## What you are asked to do
Tally the lines in the listing below that contain the string "normed", and state only the total.

## Data provided
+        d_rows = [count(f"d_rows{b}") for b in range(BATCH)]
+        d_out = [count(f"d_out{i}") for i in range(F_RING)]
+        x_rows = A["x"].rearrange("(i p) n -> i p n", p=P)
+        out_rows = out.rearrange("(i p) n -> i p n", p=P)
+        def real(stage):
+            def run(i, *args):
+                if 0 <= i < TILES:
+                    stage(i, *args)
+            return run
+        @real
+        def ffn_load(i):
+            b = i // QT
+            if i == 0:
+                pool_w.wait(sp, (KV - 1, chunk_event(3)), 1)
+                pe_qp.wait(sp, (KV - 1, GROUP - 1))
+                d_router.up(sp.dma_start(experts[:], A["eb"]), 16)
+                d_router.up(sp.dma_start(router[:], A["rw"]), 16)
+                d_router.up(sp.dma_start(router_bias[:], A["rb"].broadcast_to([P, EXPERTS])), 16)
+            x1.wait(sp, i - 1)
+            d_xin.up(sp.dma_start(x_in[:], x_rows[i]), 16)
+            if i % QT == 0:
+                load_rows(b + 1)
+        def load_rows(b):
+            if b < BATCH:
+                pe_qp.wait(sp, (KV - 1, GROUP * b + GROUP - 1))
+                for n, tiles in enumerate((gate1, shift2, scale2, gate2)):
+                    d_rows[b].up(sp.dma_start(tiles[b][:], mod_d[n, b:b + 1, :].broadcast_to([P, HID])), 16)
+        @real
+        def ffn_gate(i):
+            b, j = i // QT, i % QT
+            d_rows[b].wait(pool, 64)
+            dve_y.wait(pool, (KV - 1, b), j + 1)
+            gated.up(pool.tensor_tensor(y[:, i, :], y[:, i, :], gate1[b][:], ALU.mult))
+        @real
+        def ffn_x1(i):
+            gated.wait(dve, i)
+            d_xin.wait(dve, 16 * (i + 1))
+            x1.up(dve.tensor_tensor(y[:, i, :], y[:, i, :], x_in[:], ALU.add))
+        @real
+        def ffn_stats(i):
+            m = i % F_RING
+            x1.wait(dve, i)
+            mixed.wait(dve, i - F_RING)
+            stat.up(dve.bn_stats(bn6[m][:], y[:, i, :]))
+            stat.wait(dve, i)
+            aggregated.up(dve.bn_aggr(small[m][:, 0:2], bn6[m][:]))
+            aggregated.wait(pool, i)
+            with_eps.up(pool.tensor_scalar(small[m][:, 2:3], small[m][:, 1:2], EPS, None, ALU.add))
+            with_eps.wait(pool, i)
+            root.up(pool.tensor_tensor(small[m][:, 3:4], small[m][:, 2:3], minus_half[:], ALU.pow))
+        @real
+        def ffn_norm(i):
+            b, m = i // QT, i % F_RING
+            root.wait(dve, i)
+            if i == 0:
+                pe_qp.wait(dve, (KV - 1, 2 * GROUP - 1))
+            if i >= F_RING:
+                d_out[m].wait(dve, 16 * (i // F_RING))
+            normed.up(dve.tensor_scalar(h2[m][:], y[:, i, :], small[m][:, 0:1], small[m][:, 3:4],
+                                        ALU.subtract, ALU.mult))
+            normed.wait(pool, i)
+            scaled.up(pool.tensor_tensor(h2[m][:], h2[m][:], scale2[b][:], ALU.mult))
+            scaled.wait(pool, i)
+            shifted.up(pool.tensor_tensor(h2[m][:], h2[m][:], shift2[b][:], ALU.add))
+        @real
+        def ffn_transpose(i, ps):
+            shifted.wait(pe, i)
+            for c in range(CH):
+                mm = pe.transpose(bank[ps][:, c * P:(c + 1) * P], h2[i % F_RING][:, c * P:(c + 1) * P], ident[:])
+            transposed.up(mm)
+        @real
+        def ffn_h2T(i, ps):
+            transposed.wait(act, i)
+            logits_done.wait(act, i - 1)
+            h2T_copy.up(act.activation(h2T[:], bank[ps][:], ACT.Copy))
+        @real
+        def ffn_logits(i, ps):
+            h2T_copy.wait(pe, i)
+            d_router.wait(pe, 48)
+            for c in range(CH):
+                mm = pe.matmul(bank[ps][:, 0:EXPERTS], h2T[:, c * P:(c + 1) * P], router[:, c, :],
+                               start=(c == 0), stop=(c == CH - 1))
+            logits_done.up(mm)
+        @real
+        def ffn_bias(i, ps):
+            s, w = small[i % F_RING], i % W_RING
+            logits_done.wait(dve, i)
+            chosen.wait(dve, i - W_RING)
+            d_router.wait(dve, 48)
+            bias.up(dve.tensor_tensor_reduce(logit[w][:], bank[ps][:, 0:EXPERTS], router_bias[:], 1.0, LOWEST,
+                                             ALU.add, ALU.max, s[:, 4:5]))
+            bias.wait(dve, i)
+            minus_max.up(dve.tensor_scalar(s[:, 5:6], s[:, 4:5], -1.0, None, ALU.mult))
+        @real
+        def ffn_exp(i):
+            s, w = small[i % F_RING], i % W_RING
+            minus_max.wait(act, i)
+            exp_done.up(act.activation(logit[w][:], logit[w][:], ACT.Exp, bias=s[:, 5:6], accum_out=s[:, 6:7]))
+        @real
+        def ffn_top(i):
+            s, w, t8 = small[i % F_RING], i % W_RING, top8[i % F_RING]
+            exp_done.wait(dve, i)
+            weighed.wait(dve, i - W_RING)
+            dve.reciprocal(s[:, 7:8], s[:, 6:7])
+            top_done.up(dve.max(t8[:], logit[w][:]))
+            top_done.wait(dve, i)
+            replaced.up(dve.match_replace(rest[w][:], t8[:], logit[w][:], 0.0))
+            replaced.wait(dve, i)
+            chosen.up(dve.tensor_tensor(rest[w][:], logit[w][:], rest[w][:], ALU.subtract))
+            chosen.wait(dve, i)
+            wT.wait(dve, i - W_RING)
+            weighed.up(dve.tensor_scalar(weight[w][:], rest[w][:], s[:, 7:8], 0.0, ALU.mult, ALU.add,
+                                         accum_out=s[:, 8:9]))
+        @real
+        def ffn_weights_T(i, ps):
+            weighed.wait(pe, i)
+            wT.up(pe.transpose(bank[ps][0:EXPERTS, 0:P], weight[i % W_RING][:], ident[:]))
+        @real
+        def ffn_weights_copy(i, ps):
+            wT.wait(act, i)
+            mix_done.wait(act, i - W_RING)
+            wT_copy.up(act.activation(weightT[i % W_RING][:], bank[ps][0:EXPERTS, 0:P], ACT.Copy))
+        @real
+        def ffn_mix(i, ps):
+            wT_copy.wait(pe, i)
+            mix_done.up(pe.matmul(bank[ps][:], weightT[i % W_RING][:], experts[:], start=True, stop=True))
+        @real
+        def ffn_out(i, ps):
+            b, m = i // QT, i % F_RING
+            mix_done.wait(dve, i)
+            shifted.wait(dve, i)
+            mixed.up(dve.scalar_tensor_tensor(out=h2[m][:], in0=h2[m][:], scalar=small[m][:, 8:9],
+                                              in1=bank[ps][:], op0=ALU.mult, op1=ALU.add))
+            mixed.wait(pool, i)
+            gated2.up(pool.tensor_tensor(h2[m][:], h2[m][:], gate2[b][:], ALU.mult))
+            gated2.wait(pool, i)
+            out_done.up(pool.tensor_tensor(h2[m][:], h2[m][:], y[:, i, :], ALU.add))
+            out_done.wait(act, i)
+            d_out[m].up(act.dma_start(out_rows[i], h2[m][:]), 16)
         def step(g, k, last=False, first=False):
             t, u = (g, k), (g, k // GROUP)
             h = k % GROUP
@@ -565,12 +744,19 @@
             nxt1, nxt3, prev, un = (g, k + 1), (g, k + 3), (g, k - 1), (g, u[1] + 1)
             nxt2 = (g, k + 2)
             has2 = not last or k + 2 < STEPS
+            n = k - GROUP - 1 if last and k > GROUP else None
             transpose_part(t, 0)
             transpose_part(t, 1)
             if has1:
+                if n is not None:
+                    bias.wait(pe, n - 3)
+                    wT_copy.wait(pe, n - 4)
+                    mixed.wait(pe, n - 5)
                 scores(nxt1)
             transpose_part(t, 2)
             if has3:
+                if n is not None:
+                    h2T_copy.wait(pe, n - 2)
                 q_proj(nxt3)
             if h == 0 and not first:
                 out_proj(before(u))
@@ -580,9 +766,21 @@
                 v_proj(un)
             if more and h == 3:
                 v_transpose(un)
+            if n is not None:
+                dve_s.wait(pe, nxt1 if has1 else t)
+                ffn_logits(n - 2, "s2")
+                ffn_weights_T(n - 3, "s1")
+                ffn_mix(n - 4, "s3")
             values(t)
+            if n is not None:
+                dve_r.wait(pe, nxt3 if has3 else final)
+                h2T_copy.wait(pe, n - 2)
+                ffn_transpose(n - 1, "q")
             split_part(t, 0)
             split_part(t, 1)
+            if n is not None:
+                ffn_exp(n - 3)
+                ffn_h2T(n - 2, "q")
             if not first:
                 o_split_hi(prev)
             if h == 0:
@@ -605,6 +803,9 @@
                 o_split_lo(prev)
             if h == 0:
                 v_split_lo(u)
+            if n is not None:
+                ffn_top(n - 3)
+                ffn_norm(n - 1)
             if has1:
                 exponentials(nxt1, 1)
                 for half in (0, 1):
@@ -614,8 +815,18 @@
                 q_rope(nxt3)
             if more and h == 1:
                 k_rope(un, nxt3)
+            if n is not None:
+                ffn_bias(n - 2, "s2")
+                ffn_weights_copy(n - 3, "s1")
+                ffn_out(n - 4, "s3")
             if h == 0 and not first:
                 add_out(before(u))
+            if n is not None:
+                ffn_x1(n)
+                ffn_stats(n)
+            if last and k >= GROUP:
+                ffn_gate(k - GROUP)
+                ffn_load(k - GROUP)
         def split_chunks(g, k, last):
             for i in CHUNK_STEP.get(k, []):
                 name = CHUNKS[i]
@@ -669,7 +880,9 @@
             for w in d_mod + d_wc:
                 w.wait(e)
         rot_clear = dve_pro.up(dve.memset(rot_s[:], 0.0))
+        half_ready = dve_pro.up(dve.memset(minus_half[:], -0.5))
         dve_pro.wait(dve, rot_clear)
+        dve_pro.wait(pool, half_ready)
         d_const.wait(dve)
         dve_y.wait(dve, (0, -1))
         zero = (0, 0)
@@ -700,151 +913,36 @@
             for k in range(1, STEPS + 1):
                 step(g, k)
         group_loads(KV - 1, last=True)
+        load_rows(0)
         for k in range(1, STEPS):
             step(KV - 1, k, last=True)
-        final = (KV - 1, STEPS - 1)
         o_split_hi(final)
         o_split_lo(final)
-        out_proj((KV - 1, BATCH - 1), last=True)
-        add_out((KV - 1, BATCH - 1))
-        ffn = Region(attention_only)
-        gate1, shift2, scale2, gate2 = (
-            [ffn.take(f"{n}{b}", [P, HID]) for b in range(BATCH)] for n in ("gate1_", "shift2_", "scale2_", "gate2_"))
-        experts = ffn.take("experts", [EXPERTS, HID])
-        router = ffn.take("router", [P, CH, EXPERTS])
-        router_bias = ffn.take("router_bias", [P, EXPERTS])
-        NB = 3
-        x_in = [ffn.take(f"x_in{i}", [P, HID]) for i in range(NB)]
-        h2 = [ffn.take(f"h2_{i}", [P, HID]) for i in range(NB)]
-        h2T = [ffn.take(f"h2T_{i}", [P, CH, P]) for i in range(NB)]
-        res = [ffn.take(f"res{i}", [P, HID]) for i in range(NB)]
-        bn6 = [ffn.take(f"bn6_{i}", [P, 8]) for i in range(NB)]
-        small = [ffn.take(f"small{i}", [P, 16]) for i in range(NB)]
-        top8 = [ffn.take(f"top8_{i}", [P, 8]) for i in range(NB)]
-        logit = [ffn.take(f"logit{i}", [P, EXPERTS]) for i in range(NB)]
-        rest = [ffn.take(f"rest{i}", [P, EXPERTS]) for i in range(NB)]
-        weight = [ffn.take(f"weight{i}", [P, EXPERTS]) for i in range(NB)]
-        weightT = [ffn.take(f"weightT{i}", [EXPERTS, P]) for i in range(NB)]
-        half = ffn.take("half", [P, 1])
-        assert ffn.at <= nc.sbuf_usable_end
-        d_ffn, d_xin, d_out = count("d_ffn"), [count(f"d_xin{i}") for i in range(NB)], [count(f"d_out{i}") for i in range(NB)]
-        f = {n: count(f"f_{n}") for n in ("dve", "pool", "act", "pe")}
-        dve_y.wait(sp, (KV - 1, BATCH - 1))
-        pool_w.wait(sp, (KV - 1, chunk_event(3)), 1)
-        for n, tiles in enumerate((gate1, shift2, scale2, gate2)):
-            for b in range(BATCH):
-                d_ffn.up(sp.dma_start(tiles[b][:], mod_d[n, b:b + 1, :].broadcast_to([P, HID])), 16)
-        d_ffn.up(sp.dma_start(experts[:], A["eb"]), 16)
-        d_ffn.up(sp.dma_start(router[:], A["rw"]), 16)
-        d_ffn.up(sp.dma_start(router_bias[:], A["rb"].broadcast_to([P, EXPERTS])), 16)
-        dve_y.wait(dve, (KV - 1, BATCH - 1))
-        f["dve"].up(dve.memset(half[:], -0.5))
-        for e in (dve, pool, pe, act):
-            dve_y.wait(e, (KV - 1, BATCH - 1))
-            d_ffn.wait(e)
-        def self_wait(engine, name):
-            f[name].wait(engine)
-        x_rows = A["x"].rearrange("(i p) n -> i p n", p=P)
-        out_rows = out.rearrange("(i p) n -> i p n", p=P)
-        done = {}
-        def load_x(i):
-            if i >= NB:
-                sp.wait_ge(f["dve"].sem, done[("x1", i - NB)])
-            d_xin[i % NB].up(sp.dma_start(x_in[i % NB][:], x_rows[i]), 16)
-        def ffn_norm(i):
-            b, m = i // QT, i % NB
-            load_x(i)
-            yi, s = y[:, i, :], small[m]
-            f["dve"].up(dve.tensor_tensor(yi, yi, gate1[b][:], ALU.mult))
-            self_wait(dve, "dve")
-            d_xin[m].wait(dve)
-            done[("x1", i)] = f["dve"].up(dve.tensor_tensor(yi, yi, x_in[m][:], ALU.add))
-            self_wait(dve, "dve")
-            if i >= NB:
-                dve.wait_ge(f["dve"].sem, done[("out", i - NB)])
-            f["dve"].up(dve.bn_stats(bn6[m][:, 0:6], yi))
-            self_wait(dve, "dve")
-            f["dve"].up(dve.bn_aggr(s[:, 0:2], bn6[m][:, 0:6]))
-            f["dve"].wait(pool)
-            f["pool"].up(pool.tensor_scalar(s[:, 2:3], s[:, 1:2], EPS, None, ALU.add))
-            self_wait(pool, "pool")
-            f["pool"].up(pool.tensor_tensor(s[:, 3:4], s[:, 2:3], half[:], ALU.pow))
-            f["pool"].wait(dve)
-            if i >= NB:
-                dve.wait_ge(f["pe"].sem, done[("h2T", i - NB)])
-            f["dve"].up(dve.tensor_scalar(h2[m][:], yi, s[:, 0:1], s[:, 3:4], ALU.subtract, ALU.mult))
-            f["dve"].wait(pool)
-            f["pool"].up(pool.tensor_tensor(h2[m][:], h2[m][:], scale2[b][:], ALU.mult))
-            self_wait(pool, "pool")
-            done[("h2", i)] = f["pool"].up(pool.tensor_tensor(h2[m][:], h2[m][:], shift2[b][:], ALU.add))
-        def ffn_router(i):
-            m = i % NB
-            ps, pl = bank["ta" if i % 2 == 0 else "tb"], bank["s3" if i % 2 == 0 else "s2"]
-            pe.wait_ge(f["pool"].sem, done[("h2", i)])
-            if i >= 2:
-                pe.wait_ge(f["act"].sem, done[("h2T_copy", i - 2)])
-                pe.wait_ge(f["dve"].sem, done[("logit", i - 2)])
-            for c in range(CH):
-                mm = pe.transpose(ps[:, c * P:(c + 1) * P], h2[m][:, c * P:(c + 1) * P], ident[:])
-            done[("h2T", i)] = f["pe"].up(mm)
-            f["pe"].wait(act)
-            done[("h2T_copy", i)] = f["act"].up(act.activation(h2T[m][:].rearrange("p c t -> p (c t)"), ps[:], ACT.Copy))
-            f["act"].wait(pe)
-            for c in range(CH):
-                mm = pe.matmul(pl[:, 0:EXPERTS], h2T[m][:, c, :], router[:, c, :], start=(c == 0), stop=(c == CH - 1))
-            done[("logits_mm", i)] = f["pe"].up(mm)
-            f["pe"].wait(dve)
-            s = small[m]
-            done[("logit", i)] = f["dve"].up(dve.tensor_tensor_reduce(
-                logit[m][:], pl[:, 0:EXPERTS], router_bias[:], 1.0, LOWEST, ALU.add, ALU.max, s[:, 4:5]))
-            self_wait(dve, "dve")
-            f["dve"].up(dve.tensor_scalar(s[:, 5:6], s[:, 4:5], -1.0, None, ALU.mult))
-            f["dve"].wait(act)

## Final answer
2